NUREG-1482, Rev. 1, Paragraph 4.3.2.1 states, "In recent years, the NRC staff has received numerous requests for relief and/or TS changes related to the stroke testing requirements for BWR dual function main steam SRVs. Both Appendix I to the ASME OM Code and the plant-specific TS require stroke testing of SRVs after they are reinstalled following maintenance activities. Several licensees have determined that in-situ testing of the SRVs can contribute to undesirable seat leakage of the valves during subsequent plant operation and have received approval to perform testing at a laboratory facility coupled with in situ tests and other verifications of actuation systems as an alternative to the testing required by the ASME OM Code and TS."
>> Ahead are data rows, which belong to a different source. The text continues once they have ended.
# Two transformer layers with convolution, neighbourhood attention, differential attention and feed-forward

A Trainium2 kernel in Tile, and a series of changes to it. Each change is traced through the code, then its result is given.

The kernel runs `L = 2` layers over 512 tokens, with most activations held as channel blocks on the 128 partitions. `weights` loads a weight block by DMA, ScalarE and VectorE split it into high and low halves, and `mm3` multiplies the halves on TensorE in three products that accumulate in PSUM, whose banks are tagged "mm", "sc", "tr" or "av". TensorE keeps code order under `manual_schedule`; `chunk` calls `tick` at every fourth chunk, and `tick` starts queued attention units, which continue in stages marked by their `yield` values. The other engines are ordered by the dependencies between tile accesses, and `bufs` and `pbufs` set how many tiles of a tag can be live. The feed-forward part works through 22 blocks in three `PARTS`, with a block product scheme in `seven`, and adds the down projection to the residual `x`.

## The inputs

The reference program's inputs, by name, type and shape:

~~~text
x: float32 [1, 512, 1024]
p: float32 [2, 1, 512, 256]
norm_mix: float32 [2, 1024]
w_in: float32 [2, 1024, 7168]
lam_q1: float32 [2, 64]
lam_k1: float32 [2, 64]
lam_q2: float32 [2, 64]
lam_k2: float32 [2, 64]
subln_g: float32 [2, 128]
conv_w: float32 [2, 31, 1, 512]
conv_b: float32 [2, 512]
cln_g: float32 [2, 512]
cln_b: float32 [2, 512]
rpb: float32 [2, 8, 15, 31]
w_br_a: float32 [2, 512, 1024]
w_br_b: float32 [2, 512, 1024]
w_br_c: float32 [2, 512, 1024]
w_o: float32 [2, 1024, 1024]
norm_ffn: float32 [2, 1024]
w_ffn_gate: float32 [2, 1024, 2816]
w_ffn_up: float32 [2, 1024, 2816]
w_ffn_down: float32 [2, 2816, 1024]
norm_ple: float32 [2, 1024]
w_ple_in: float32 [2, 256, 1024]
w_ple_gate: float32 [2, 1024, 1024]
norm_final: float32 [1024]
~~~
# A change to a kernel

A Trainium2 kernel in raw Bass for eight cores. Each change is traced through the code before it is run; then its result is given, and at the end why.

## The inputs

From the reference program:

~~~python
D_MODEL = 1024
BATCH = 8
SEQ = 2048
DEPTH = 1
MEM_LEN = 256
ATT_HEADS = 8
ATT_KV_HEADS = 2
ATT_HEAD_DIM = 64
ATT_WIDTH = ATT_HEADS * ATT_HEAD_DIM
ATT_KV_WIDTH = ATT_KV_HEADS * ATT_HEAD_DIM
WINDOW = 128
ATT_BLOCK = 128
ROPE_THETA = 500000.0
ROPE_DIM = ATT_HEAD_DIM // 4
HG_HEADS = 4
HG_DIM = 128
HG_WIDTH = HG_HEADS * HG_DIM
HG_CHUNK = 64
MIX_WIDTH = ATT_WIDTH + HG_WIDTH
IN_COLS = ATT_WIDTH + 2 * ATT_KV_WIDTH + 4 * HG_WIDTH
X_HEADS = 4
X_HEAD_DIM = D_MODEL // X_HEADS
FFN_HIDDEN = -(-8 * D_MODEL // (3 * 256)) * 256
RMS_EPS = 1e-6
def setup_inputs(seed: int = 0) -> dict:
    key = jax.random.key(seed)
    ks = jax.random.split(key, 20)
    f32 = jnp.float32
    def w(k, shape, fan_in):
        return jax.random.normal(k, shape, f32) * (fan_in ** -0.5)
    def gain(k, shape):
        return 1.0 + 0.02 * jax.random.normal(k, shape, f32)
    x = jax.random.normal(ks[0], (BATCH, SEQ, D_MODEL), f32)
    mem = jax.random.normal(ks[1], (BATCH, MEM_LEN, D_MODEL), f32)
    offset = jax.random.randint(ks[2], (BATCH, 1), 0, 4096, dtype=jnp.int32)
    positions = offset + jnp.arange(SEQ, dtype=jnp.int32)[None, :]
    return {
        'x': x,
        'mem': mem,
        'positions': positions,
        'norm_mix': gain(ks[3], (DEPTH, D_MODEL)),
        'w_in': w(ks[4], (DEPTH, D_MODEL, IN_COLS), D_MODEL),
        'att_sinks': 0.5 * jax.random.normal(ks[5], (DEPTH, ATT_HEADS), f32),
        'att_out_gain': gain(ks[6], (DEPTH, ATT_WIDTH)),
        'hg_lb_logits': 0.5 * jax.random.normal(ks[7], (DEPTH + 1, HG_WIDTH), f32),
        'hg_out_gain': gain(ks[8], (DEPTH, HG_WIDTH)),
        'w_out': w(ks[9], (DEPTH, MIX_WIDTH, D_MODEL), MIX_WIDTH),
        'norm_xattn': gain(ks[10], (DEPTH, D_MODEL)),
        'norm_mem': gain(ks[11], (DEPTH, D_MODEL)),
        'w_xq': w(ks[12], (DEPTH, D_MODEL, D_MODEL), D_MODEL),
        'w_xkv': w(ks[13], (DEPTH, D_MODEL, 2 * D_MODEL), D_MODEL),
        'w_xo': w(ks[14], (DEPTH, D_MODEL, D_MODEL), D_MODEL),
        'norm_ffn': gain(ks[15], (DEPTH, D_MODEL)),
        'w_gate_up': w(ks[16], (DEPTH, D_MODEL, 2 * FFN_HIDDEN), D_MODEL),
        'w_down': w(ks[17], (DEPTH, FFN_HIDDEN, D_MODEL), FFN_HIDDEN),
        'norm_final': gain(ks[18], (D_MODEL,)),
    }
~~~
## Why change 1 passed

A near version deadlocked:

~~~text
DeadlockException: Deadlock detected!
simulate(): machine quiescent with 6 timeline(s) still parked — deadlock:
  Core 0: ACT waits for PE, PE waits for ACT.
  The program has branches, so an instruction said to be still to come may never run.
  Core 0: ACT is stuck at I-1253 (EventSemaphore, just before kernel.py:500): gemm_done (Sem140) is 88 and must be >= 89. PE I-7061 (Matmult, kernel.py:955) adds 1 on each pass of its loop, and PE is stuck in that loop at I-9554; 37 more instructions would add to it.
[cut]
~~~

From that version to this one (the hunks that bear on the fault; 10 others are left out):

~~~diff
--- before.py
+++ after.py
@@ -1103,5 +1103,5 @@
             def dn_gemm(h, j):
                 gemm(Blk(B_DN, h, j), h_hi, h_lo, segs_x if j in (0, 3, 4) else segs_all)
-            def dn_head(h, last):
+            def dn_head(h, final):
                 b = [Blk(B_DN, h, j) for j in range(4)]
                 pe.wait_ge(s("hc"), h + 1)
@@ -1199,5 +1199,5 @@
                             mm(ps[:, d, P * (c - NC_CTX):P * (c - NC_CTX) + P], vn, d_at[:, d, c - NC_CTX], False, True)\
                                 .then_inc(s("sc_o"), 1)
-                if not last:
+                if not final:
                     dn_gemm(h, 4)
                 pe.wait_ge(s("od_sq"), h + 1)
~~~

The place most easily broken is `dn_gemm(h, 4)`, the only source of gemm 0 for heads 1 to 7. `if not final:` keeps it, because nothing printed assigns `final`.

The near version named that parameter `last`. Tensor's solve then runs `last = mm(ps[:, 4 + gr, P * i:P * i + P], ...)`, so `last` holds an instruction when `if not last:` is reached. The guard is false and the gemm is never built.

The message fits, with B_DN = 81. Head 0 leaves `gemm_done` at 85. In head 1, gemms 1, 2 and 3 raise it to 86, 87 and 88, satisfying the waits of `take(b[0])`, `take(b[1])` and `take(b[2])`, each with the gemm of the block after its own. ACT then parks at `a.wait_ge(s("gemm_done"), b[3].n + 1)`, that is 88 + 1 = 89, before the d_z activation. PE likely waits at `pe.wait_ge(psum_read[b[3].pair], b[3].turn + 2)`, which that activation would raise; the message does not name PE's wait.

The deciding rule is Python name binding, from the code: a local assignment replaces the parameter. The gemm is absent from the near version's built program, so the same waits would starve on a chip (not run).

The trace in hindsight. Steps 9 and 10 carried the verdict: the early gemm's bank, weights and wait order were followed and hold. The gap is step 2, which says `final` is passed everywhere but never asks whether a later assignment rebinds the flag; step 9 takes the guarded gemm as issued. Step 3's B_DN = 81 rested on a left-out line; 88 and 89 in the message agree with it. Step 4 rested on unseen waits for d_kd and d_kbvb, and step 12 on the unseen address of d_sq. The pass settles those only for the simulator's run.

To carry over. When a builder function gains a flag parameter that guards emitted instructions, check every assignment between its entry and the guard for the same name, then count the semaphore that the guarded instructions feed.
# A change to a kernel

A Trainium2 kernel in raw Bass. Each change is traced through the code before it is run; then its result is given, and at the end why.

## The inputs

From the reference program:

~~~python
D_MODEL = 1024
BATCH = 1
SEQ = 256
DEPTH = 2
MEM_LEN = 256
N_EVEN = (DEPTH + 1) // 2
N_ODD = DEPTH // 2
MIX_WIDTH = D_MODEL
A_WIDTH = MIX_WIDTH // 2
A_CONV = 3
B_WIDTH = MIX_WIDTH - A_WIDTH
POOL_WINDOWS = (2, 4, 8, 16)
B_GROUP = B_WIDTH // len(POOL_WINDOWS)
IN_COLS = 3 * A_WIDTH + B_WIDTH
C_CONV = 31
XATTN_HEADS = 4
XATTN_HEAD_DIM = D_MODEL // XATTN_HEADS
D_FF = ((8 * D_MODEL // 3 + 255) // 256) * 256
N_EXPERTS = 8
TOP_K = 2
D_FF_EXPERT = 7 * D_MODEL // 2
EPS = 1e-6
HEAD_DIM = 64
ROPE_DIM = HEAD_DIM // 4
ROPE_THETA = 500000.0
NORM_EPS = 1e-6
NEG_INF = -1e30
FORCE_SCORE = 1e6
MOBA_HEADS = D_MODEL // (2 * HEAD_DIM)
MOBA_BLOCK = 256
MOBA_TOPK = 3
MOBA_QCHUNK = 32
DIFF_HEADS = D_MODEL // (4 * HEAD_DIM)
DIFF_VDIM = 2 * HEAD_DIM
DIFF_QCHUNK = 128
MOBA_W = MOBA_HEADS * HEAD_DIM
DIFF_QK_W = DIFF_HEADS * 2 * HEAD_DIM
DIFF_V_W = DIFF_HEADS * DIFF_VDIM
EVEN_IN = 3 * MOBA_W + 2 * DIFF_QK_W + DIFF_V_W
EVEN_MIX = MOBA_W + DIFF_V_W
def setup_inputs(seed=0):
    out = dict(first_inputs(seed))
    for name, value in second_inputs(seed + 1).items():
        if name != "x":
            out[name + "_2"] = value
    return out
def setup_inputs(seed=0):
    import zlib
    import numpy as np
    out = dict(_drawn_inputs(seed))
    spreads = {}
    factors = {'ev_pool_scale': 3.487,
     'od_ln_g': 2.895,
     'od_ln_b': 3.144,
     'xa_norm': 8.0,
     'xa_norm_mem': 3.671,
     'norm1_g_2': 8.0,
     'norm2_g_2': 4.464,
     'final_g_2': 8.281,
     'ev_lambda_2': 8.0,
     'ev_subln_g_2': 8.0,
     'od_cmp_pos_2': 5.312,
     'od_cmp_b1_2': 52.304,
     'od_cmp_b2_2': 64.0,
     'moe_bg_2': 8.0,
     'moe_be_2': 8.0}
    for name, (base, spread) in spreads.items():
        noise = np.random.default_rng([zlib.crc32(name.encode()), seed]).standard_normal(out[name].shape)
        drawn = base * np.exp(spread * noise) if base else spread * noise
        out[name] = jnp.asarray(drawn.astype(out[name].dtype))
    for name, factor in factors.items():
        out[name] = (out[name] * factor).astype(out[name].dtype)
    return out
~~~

Similar relief has been approved for the Dresden and Quad Cities stations (ML081330557) and Peach Bottom units (ML081790539), which also use three-stage Target Rock SRVs. The alternative testing approved for these plants included an in-situ actuator test without live steam (dry lift test).

References:

1. ASME OM Code, 2001 Edition through 2003 Addenda
2. ASME OM Code, 2004 Edition, no Addendum
2. Code Case OMN-17, Alternative Rules for Testing ASME Class 1 Pressure Relief /

Safety Valves

3. NUREG-1482 Rev. 1, Guidelines for Inservice Testing at Nuclear power Plants
4. DAEC UFSAR Section 5.4.13, Safety and Relief Valves.

Enclosure to NG-11-0365 Page 10 of 10

5. General Electric Co. Service Information Letter # 196, Supplement 17, Target Rock SRV main disc spring relaxation and tip breakage, January 5, 1996.
6. General Electric Co. Service Information Letter # 646, Target Rock safety relief valve failure to fully open, December 20, 2002.